I’m on The Land where the Vision Quest ceremony will take place and its beauty defies description. Call up in your mind every beautiful image of “Vermont Farm with adjacent forest” and multiply that. This is an exquisite place for me and five or six others to go out “on our blankets.” We don’t go together of course, the Hambleycha ceremony is a solitary one– each person taken to a different part of the forest and left there alone to pray and meditate or as the word Hambleycha means literally, to “cry for a vision.” “Cry” as in call out for, I believe, although my first experience with this ceremony did involve some weeping. I’ll show up for anything that comes up or comes forth; I’ll let Wonka Tonka (The Great Mystery) drive.

There’s no cell service out here. My plan is to drive tomorrow morning to where I do get service and use my mobile hotspot to post this blog. We don’t go out on our blankets– Oh! I do want to say one more thing about the “solitary” nature of this sacred ceremony. Even though I said we are each out “alone” I can tell you from my first Vision Quest that I was not alone out there. That is all I’ll say about that but it did bear correction. So, as I was saying, we won’t go out on our blankets until Monday night and although this is my year to stay out for only two days and nights (“only” haha), I will keep by the fire when I return and pray deeply for the others who are in year three or four. The nature of the Vision Quest in this particular tradition is that you stay out for one night the first year, two nights the second, and so fourth up to the fourth year. To commit to Quest is a commitment to go out for four years. Last year was actually to be my second year but just before I was to leave, Mother became very ill and it was impractical for me to make the trip. My sacred duty as her son kept me at her side, this I did with the blessing of the Medicine Woman who is acting as Intercessor for me in this four-year commitment.

There was a time when I wouldn’t speak of ceremony at all outside of the extended tribe with whom I practice these ways. I mostly did this out of respect for these ancient traditions. Many people died at the hands of the United States Government for trying to preserve these rites and I want to remain humbly grateful to those wise and generous leaders of the First Nations peoples who have graciously shared this way to pray with non-Native people. I actually consider myself mixed-race (as all of us actually are) because I honor my ancient Cherokee and Scottish lineage but I do not claim them in a political context because of how both have suffered under the boot of empire and I have benefited from White Privilege my whole life. After much consideration, I have become more forthcoming about my involvement in certain ceremonies because I realized that part of that “keeping it a secret” business was just more of my own ego bullshit. Perhaps my talking or writing about Native America Ceremony will cause someone to further investigate these ways, someone with whom this way to pray might resonate, someone who might benefit from them. I always want to share the benefit of what happens for me in ceremony, never the details; that is part of my showing respect. Most of what happens in ceremony (the “important” stuff anyway– as if any of it isn’t important) isn’t the sort of thing that’s communicated by words anyway. If you are curious about this form of spirituality, there are many websites written by Native people; I’ll let them tell you what they want you to know. Of course the best way is to go to the source in person and if you think your spiritual life may be enhanced by taking part in an Inipi (Sweat Lodge), Hambleycha (Vision Quest) or by attending a Sun Dance, I believe if you put that intention out there, you’ll be lead to the right source. If you approach with a humble heart and with respect, most Native Americans will welcome the interest. Just know that (rightfully so) some may be distrustful and still carrying the grief of what people of European descent did and do to the first citizens of Turtle Island (North America). Also, this is a real and sacred way to seek The Divine; these ceremonies are not for people who want to “play Indian.”
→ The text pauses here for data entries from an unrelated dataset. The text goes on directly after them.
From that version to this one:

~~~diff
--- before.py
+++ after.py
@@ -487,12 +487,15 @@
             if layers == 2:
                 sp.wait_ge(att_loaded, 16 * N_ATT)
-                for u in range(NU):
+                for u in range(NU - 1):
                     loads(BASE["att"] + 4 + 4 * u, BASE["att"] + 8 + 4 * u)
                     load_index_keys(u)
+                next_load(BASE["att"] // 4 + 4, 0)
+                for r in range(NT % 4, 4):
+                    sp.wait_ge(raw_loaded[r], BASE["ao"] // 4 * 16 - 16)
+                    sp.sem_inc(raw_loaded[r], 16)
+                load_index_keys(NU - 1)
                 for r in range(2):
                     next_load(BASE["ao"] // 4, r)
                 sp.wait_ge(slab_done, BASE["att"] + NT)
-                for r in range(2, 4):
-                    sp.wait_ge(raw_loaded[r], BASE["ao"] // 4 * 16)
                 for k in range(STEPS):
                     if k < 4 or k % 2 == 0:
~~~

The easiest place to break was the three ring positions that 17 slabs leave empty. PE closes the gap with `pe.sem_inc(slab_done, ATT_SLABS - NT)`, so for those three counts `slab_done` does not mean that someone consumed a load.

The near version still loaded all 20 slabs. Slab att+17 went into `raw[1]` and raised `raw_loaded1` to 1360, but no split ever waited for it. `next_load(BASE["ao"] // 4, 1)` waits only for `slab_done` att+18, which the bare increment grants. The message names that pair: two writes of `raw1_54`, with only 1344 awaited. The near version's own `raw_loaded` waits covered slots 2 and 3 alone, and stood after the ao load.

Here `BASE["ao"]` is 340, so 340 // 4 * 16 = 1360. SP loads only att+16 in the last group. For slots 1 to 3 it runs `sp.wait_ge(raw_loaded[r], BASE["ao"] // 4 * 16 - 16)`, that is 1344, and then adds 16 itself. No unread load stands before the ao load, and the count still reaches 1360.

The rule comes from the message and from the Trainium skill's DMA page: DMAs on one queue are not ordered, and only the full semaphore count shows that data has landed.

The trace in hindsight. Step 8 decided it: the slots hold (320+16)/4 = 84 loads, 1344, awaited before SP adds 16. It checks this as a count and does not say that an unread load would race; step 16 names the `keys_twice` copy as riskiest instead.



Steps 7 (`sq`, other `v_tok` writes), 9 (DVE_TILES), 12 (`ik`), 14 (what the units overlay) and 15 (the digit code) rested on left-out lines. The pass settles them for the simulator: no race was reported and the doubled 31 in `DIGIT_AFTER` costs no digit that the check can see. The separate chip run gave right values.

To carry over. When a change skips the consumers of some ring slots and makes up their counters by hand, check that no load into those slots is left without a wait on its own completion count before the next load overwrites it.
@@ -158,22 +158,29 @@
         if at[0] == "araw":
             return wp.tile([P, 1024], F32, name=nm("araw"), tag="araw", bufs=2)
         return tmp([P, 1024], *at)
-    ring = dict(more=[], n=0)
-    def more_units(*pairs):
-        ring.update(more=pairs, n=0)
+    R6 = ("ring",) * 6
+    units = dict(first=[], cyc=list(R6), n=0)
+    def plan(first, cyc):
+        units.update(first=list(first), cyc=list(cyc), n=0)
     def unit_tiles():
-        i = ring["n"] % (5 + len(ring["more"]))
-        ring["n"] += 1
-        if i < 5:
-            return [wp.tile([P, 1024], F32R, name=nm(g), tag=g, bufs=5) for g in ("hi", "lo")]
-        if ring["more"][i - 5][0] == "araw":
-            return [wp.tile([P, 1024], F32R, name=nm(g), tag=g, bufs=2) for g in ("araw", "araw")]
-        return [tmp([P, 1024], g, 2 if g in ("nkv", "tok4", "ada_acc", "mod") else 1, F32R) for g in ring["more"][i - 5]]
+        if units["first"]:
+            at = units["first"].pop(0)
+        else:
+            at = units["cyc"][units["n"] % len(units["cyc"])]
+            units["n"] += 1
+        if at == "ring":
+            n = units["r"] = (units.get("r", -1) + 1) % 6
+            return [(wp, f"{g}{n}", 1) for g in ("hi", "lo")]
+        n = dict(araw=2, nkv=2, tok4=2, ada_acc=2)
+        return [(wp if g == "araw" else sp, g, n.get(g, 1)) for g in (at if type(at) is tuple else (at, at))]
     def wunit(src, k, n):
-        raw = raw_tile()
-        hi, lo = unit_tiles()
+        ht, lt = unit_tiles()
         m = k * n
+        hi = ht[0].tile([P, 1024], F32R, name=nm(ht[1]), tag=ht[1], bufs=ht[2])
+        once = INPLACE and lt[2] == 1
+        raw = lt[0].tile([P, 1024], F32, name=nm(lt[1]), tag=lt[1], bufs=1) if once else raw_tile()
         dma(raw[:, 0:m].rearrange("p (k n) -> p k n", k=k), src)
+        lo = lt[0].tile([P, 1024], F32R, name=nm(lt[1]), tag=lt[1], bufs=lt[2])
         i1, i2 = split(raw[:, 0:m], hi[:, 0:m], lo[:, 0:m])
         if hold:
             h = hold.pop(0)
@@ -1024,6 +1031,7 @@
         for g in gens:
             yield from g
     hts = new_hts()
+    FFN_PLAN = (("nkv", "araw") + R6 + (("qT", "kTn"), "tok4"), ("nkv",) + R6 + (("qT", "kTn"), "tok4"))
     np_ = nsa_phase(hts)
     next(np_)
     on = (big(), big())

Speaking of prayer, could I please ask for an extra one for my brother Chad? I think the gravity and weight of our parents’ passing has just hit him full-force. He’s really sad. I don’t think extra calls or visits is what he needs right now but if you would just offer a fervent prayer on his behalf. If you are not the praying type, please just keep him in your positive thoughts. I love him so much and I want for him to feel peace. Thank you very much.

My intention was to blog up until the day I went out into the wilderness and to pick up the day I came back in, but even just being on the land I can feel myself dropping deeper into my prayer and I’ve decided to pick up the blog when I leave headed back to New York at the end of the week. I want to just focus completely on why I’ve come here and not on talking about it. Please know that I have read the prayer requests you all have sent and I have already started and will continue to pray in earnest for what your hearts cry out for. Reading them touched me deeply and mostly what came up for me was just how connected we really all are. For your health, happiness, and prosperity and for your loved ones, for the unspoken requests you made, I want to say thank you for the honor of being able to pray with you. I am happy and grateful for the full manifestation of the divine desires of your hearts. May God give you anything you want (that you won’t hurt yourself on– God’s a good parent in that way) and may your lessons come gently. I humbly ask that you eat and drink on my behalf on Monday and Tuesday and up to sunset on Wednesday and keep me in your good thoughts and prayers as well. We’ve been through a lot together in this year. Despite contrary appearances sometimes, everything really is unfolding in a perfect and harmonious fashion. More shall be revealed.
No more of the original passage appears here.